Além disso, suas motivações nunca são realmente aprofundadas – sabemos por que ele faz o que faz, mas nunca chegamos realmente a compreender a real dimensão do seu ódio por Taro, ainda mais quando percebemos que ele sempre foi próximo da família do prefeito. Por que ele escolheu esse momento para se tornar inimigo de Taro? Especialmente porque – e o próprio prefeito pergunta isso a Barrès numa cena – ele poderia “herdar” a prefeitura em breve e sem problemas. São questões cruciais para o personagem de Magimel, que a série não responde.

De fato, a única personagem da série com motivações claras é Julia, a filha de Taro, vivida por Stéphane Caillard. Ela é caracterizada como alguém que nunca quis viver do sobrenome famoso do pai e isso a leva a trabalhar como repórter e a se envolver com uns sujeitos “fora do seu estrato social”, por assim dizer. É verdade que os dois rapazes que ficam disputando a moça são bem chatos, mas Julia é a personagem mais bem desenvolvida da série, e os relacionamentos dela com o pai e a mãe rendem os poucos momentos emotivos da temporada.

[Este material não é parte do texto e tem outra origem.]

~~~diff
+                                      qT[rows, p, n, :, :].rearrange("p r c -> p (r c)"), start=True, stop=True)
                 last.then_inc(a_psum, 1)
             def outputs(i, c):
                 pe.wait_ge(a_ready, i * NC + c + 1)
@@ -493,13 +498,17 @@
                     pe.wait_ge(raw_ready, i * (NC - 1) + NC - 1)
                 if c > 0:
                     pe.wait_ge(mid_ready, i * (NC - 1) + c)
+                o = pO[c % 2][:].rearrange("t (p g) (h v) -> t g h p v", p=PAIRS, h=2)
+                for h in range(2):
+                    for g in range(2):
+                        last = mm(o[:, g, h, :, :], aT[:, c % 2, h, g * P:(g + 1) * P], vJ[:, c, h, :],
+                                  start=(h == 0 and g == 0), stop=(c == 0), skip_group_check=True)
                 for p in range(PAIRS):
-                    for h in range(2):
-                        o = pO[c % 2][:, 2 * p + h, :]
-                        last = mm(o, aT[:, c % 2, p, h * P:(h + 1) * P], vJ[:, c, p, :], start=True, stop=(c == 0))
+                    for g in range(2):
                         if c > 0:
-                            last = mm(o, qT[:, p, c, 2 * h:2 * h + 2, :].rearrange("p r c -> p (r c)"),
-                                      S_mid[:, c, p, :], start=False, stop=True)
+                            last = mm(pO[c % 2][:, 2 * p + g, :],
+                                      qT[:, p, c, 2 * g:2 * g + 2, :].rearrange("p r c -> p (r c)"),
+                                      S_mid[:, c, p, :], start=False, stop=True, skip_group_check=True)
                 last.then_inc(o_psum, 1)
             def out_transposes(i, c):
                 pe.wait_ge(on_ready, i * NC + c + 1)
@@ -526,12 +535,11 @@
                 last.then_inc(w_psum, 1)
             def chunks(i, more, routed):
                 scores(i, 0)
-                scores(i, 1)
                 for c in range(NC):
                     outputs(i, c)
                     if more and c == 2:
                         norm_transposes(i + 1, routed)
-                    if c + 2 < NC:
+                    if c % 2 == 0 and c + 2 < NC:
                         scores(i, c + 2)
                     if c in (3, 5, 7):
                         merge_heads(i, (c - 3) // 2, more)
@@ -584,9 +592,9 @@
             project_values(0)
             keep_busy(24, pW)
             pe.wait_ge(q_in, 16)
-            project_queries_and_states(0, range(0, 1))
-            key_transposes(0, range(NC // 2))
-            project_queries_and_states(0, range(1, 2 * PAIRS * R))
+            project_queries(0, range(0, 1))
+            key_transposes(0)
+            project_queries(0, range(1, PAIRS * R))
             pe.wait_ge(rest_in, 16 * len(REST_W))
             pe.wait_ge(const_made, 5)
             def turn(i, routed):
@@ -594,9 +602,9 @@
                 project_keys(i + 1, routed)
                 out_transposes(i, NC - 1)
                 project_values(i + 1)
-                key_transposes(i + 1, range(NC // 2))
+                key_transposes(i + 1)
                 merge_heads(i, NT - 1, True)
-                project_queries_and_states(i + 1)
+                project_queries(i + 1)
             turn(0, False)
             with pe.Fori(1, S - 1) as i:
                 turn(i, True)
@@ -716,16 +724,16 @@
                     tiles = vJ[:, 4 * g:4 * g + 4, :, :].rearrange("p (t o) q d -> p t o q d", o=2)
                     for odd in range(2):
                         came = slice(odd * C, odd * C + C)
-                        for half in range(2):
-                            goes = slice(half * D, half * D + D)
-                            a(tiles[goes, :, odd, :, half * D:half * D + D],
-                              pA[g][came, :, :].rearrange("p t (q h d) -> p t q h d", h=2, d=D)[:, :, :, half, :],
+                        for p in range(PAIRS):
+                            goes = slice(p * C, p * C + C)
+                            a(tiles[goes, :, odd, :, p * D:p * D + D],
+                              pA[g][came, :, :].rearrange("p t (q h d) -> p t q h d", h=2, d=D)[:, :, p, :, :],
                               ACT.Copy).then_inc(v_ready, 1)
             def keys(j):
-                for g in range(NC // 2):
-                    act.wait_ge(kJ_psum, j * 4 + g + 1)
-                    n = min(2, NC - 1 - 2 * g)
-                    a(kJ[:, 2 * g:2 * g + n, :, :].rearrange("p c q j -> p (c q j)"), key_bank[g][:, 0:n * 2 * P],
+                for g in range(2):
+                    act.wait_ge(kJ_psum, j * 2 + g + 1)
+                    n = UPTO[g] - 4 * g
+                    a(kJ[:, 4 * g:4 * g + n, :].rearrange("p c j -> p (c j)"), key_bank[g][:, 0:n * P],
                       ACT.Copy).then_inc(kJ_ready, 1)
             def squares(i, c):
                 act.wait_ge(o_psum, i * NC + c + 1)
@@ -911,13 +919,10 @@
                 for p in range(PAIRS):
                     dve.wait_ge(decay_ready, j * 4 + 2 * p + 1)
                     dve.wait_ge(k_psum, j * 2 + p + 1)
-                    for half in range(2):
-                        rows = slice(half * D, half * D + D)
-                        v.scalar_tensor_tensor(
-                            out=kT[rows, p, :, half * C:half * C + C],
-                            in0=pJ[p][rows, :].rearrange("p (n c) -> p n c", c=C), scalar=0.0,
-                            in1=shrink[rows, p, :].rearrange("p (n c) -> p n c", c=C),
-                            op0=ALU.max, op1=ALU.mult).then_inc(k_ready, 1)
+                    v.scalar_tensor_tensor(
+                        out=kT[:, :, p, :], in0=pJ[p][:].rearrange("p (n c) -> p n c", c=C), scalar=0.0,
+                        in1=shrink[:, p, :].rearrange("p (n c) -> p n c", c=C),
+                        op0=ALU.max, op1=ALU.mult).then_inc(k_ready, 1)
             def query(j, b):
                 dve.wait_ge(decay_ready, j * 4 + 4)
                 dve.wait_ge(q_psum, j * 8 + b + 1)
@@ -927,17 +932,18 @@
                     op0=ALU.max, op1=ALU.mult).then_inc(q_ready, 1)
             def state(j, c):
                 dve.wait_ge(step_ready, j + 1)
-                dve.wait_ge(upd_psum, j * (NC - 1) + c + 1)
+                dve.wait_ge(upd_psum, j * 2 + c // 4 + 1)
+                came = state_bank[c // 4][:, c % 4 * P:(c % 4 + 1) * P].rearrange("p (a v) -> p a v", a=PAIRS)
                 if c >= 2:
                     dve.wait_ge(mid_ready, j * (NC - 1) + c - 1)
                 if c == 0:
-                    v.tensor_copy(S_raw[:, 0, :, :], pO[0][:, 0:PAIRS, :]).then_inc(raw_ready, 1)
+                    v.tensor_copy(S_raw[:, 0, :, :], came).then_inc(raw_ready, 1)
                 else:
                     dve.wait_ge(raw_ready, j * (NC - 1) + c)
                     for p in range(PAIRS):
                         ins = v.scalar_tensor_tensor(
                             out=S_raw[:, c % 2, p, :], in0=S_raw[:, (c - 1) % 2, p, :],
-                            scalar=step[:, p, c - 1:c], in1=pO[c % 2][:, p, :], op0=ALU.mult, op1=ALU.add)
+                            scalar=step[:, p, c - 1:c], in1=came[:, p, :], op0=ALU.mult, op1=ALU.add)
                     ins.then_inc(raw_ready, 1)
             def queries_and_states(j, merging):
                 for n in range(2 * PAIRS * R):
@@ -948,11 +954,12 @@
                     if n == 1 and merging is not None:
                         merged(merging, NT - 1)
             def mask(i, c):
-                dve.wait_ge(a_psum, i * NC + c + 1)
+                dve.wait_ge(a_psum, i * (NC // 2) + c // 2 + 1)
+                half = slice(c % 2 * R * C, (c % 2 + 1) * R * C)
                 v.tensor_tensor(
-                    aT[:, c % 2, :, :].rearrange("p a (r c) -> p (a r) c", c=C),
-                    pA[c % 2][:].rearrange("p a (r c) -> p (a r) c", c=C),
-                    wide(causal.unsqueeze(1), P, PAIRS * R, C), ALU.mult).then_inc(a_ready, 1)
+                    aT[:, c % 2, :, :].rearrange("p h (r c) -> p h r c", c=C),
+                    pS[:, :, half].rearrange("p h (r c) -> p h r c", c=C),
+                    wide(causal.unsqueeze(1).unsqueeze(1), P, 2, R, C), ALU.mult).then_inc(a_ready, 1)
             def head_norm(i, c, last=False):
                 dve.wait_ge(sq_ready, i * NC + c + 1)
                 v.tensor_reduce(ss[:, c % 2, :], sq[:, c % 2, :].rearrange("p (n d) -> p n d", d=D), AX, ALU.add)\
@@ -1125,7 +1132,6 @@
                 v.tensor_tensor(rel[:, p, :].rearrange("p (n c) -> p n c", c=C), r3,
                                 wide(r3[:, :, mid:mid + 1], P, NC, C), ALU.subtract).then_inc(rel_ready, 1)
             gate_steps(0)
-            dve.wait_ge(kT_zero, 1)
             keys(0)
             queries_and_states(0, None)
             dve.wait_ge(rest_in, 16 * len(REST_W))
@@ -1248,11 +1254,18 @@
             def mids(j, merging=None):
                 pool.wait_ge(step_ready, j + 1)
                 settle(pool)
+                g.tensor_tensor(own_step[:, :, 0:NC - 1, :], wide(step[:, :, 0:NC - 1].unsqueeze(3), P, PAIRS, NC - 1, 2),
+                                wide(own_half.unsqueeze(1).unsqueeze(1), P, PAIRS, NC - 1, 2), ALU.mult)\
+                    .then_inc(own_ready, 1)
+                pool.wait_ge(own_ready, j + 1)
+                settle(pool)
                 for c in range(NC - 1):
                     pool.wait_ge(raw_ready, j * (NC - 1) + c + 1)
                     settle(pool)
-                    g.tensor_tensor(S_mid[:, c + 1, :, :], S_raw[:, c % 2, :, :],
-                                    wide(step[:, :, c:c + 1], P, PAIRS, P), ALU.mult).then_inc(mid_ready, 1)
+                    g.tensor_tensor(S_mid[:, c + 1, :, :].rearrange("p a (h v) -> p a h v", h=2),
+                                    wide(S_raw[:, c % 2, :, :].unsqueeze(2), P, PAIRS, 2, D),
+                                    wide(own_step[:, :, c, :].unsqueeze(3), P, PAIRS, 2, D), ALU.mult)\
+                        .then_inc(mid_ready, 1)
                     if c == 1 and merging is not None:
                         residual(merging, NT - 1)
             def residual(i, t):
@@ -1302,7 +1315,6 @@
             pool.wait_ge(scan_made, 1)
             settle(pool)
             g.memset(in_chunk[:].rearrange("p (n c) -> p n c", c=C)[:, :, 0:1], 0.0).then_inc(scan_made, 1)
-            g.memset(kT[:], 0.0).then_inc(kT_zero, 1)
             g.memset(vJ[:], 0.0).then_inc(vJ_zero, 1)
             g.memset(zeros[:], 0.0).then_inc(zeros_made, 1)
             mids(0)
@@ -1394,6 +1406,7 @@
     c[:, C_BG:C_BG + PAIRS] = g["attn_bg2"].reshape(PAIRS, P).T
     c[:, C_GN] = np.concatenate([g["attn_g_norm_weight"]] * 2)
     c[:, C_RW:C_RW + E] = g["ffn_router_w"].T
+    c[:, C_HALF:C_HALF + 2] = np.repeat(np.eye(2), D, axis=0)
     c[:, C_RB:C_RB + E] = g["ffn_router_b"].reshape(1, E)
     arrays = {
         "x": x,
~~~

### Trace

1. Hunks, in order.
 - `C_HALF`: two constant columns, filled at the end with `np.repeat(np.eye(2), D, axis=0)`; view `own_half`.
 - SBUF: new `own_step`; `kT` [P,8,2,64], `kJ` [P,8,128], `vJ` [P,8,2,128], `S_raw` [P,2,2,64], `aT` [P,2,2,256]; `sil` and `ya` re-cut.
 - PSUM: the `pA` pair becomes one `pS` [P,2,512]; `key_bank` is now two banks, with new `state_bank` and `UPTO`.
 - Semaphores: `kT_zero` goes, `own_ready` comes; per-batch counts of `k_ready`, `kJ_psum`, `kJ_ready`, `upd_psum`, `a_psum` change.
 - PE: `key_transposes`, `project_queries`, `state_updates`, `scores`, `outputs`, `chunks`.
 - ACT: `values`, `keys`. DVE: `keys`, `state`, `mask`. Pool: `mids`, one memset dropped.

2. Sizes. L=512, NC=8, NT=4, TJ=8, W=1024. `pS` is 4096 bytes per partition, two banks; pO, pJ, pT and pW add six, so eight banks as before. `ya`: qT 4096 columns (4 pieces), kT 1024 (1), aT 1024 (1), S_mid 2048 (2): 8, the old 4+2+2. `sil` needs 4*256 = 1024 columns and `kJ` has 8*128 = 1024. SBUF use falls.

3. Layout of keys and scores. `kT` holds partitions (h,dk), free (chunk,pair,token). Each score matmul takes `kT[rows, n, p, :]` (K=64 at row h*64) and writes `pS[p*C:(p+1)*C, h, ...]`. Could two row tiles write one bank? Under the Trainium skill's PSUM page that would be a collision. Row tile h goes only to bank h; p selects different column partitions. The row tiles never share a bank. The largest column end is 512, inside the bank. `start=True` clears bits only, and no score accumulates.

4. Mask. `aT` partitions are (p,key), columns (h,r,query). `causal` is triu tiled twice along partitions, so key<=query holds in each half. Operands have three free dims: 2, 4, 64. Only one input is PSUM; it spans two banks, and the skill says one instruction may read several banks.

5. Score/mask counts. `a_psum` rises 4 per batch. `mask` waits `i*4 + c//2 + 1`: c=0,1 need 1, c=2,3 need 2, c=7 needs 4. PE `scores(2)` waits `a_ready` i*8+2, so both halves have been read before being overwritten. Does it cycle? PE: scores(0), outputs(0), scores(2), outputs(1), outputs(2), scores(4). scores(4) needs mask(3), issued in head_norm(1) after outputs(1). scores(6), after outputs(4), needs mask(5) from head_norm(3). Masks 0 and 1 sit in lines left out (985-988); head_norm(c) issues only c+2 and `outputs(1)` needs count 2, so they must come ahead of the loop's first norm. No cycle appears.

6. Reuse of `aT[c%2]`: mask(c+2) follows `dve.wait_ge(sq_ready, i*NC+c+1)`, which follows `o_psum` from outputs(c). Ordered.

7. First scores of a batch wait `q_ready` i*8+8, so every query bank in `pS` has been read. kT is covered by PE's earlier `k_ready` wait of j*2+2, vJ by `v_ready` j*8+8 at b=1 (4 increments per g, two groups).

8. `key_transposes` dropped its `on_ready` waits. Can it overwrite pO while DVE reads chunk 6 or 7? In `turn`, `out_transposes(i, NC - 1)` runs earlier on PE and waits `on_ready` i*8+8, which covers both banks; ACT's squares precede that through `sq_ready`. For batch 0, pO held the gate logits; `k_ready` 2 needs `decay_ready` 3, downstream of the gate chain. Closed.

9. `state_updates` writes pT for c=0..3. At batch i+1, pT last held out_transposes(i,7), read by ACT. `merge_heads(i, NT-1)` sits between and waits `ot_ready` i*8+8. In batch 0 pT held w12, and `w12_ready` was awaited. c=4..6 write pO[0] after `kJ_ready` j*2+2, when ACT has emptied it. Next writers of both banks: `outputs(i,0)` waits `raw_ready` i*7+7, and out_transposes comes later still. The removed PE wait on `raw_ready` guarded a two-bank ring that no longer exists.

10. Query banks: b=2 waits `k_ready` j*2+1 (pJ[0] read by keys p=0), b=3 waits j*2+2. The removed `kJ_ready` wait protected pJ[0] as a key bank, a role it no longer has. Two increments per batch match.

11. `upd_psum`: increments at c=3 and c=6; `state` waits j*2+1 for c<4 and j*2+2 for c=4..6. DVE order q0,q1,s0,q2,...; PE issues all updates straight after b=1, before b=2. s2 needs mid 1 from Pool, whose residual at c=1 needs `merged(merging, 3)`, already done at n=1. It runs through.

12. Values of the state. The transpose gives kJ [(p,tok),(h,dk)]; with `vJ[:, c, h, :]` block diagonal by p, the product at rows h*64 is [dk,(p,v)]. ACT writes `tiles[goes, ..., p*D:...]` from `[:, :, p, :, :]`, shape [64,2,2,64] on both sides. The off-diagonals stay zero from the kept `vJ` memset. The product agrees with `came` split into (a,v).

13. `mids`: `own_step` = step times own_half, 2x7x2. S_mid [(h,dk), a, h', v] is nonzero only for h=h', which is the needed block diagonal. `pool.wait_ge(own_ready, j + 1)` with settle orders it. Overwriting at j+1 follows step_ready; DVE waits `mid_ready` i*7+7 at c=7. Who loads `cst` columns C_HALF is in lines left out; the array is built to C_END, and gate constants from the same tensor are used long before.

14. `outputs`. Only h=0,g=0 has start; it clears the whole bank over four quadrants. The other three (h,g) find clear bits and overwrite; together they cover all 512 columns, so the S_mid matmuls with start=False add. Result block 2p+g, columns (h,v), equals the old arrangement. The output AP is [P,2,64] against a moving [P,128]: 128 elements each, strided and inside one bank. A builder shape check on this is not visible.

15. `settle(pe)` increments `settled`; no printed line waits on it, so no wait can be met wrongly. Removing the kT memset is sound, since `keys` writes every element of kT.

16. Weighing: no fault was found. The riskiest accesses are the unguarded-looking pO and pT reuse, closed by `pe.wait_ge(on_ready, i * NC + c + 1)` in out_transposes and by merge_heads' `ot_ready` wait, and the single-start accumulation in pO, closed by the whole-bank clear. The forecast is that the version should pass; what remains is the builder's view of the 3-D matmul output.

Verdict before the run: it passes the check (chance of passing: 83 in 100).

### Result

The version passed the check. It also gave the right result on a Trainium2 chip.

Por isso mesmo, é uma pena que a série mostre uma visão meio sexista. Praticamente todas as atrizes principais tiram a roupa em cena – Caillard, várias vezes – e as mulheres são peões no jogo masculino. Até a personagem de Nadia Farés, na teoria uma mulher poderosa, é mais lembrada pelo seu figurino, ou pelos diálogos sugestivos, do que propriamente pelo seu nome. Esse apelo sexual – uma cartada que House of Cards, por exemplo, soube usar com inteligência e numa frequência bem menor – se mostra como uma muleta da série para compensar o pouco suspense da trama. Assim como os constantes e bombásticos fade outs e as tomadas aéreas da cidade, captadas por lentes que a distorcem. Tudo em Marseille é ora forçado (o suspense), ora indefinido (os personagens), e mostrado da forma mais séria possível, alcançando o efeito contrário, o de deixar a série parecida com uma novela mal concebida e exagerada.

De novo, é difícil escapar da comparação com House of Cards: lembram-se como, logo no início do primeiro episódio da série americana, nós já conhecíamos quem era o Frank Underwood? Lembram como a cena, a fotografia e a atuação de Kevin Spacey mostravam imediatamente quem ele era? E como isso também não tardou a acontecer com a Claire? Quando se chega ao fim desta primeira temporada de Marseille, ainda não entendemos realmente quem são aquelas pessoas e o dilema fundamental da série parece bastante superficial – sério, por que Taro e Barrès não se sentam, tomam um café e fazem logo as pazes? Em alguns momentos de Marseille o ícone do Netflix é visto quando Taro faz uso do seu telefone celular. Se o usar, o prefeito consegue encontrar opções melhores de programação do que a sua própria série.